Now, enter Aaron Strietzel of Victorville, CA. One youthful encounter with a bright yellow hardtop Nova destined him to be a Chevy II/Nova fan for life. “Ever since I was a teenager,” Aaron recalls, “I’ve owned a Nova—or a few—from hardtops to wagons. I have owned about 15 total over the years.” After a couple decades working on and driving all kinds of Novas, he decided to go all out. The car Aaron chose to build was his 1962 Chevy II Nova. The goal was to turn the Chevy into, “a full street, strip and road course machine that can drive anywhere.”

 Aaron, a longtime employee at Classic Performance Products Inc. (CPP), knew the inherent flaws in the ’62 design. He also knew how to fix it. While a CPP Mini Sub-Frame kit would have made a world of difference, Aaron decided a complete Mustang II overhaul was in order. A CPP Mustang II IFS Kit with a power rack, sway bar and tubular control arms plus Viking double-adjustable coilovers turned the frontend of the car from a disposable grocery getter to a modern, Pro Touring machine. In the back of the 1962 Chevy II, Aaron fitted Calvert Racing Split Mono-Leafs and traction bars with Viking double-adjustable shocks to a Currie 9-Inch crate rearend.

Stopping was handled by a complete CPP Big Brake Kit. That meant 13” drilled and slotted rotors on Mustang II drop spindles in the front plus 12” drilled and slotted rotors in the rear with black calipers all around. Aaron also opted for manual brakes using an CPP aluminum master cylinder and proportioning block. Then the rubber on the road is a set of BFGoodrich tires mounted on 17X8 inch five spoke Vision Wheels.
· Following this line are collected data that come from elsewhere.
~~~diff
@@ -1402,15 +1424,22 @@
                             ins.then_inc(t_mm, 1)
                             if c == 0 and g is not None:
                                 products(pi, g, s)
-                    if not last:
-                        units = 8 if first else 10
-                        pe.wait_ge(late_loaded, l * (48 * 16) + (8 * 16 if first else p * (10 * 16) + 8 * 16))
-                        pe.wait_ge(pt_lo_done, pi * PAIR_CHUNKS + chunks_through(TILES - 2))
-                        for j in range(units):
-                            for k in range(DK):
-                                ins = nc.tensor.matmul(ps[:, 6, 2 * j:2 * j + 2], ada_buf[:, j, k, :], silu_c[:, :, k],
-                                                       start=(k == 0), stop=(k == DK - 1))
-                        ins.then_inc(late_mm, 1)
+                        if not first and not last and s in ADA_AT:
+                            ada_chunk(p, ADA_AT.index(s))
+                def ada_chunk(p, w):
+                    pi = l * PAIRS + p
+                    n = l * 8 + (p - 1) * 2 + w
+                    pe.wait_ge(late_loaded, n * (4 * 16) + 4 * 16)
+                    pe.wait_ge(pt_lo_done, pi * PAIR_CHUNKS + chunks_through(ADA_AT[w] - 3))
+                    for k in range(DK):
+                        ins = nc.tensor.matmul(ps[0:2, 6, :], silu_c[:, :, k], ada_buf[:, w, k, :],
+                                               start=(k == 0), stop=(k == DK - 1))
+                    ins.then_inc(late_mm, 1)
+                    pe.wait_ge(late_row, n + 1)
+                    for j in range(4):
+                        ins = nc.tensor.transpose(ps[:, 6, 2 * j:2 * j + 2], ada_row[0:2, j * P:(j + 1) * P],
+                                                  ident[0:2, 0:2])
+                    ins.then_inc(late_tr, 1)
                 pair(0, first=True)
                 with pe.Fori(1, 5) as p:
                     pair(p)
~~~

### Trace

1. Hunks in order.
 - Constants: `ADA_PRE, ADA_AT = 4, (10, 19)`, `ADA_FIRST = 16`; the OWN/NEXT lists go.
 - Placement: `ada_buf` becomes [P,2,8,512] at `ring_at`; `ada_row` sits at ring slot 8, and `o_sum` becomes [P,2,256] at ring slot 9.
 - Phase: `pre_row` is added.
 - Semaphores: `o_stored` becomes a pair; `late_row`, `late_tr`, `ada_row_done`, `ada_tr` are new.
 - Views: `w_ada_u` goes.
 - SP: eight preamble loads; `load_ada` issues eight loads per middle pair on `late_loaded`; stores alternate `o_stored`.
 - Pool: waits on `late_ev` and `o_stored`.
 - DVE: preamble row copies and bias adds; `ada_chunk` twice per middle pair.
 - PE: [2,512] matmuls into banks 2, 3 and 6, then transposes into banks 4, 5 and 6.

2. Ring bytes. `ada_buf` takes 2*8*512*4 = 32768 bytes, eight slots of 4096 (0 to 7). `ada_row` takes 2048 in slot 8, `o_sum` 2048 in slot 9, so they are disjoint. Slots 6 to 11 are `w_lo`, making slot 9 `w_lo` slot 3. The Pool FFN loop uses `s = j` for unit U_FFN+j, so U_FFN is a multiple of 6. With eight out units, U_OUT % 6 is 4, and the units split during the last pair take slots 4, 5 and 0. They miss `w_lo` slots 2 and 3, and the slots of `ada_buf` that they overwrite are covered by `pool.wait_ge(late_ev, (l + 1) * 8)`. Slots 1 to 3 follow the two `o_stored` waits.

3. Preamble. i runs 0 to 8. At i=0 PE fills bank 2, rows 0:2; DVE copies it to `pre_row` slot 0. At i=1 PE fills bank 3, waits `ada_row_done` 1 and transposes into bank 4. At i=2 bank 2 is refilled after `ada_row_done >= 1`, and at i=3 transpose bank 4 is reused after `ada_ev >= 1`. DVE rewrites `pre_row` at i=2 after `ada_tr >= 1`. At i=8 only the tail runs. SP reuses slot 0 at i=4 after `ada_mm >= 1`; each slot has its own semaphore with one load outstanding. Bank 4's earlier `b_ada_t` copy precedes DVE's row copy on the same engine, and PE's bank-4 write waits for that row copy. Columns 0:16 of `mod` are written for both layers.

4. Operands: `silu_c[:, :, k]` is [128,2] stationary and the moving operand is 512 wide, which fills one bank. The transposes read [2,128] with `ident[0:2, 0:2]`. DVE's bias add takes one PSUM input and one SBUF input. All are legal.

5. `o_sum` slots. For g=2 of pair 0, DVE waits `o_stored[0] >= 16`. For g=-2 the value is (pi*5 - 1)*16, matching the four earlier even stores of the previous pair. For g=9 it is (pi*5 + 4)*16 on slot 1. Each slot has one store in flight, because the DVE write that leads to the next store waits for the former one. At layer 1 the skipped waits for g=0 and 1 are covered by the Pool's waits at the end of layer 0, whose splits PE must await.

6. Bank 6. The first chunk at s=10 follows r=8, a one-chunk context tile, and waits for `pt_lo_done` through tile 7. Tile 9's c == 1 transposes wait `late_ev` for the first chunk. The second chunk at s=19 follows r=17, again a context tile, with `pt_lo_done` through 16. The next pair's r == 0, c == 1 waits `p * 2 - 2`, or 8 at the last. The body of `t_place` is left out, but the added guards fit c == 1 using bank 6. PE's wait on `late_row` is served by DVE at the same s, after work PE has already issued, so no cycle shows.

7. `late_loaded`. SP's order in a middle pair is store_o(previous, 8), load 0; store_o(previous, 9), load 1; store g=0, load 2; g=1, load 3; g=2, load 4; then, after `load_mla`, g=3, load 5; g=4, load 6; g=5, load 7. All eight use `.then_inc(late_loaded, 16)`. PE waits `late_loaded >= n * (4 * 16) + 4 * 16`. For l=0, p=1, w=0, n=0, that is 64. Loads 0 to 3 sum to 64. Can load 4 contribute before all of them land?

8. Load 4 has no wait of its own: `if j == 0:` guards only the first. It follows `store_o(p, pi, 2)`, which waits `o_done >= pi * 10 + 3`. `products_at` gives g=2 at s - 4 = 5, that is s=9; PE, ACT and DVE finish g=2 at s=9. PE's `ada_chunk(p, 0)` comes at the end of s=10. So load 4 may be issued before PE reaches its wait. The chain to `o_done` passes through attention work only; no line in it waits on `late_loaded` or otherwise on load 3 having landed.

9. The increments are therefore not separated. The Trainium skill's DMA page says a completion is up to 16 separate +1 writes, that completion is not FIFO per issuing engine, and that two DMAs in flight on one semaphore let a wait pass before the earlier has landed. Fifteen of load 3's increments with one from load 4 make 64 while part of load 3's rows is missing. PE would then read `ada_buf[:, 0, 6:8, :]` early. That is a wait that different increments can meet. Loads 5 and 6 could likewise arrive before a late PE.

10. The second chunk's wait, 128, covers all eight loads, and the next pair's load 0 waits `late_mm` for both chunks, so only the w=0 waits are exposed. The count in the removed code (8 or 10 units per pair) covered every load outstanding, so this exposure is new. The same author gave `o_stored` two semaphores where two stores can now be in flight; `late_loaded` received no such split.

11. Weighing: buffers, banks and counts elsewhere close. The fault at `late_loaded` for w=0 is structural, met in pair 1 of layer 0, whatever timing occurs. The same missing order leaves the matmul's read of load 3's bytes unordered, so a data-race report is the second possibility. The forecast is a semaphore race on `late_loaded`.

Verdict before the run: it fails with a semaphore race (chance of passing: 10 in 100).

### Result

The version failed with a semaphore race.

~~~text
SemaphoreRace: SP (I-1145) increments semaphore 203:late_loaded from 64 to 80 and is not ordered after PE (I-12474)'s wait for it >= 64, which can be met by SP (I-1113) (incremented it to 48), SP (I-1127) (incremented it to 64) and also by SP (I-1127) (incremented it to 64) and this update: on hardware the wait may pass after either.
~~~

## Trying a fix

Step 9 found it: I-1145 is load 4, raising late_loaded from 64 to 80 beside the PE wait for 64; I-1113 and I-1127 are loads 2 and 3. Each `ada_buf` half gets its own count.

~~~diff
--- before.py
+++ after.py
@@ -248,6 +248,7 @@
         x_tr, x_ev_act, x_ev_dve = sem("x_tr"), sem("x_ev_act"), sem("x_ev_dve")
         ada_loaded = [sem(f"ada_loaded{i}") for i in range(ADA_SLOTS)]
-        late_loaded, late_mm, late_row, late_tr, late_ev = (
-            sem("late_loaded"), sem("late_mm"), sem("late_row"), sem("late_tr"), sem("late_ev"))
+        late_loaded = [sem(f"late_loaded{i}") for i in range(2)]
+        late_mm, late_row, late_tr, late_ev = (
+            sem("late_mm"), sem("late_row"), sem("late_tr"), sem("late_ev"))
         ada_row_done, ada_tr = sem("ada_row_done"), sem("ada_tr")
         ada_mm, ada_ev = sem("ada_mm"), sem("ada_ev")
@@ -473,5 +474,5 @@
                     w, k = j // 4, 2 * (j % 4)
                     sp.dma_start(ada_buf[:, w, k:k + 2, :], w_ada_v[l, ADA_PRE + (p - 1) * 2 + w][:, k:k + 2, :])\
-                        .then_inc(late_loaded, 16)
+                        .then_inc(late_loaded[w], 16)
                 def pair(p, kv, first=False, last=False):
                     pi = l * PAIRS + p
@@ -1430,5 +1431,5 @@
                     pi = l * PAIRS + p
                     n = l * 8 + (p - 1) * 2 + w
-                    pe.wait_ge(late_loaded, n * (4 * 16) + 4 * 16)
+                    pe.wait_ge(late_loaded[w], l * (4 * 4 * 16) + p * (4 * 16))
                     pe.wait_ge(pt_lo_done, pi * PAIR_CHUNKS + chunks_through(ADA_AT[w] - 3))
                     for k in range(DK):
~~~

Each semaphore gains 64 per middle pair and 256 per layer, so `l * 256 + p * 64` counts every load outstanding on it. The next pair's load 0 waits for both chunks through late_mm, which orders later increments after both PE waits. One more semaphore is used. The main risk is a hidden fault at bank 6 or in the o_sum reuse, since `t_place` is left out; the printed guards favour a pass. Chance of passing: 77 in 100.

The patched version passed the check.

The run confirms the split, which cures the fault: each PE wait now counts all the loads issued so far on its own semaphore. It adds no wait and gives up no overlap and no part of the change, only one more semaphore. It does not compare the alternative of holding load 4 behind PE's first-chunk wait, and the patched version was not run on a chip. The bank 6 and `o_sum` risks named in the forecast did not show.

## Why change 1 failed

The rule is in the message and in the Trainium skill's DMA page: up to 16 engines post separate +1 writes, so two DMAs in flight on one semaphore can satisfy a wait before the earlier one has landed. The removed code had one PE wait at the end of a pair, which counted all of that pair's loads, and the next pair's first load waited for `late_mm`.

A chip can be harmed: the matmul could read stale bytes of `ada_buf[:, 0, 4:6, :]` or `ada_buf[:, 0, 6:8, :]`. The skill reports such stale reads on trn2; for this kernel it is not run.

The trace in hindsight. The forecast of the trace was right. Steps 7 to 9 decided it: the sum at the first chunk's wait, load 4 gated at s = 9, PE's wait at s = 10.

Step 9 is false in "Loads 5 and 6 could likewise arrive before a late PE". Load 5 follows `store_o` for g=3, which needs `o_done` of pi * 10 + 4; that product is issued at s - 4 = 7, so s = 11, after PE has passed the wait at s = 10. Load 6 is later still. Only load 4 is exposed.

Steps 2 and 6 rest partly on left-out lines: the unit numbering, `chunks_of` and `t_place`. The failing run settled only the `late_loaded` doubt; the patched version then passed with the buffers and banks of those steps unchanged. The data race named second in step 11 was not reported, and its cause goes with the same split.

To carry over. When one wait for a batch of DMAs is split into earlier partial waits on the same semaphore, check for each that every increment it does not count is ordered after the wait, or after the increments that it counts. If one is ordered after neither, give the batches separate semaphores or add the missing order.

With a chassis setup like that, Aaron definitely hit the nail on the head in the drivability department—but that is only one piece of the puzzle. The Nova wouldn’t be much fun on the drag strip or road course without some oomph under the hood. He had seen enough guys spend thousands on an inline six to squeeze out a meager 250 horsepower so he quickly shifted away from the ’62 Chevy’s roots and went the LS route. The basis for the engine build was an all-aluminum LS2 out of a 2007 Corvette Z06. After upgrading the engine with an intake, heads, cam, modern EFI and CPP IFS headers, the beefed-up LS was ready for some action. Oh, and we almost forgot to mention the 200 shot of nitrous Aaron added on top of all that “for some additional fun.” Then, to handle all the power produced by the LS2, Aaron opted for a 200-R4 automatic overdrive built by TCI.

Aaron wanted to keep the modern theme going on the interior and exterior of the Nova too. He chose a brilliant color called Inferno Orange Metallic sourced from a 2010 Camaro. Inside, a set of Procar by SCAT low back seats are surrounded by otherwise factory-style upholstery. An IDIDIT steering column connects to the CPP power rack and a Bluetooth head unit from Custom Autosound sends tunes through an array of speakers. Dakota VHX gauges, a B&M shifter and A/C from Vintage Air round out the features Aaron worked into the cabin of the old Chevy II.

Aaron completed the whole build in his home garage (except for paint) and, after six long years, the Nova was finished. The only thing left for Aaron to do is finally get it out on the road and start putting some miles on it.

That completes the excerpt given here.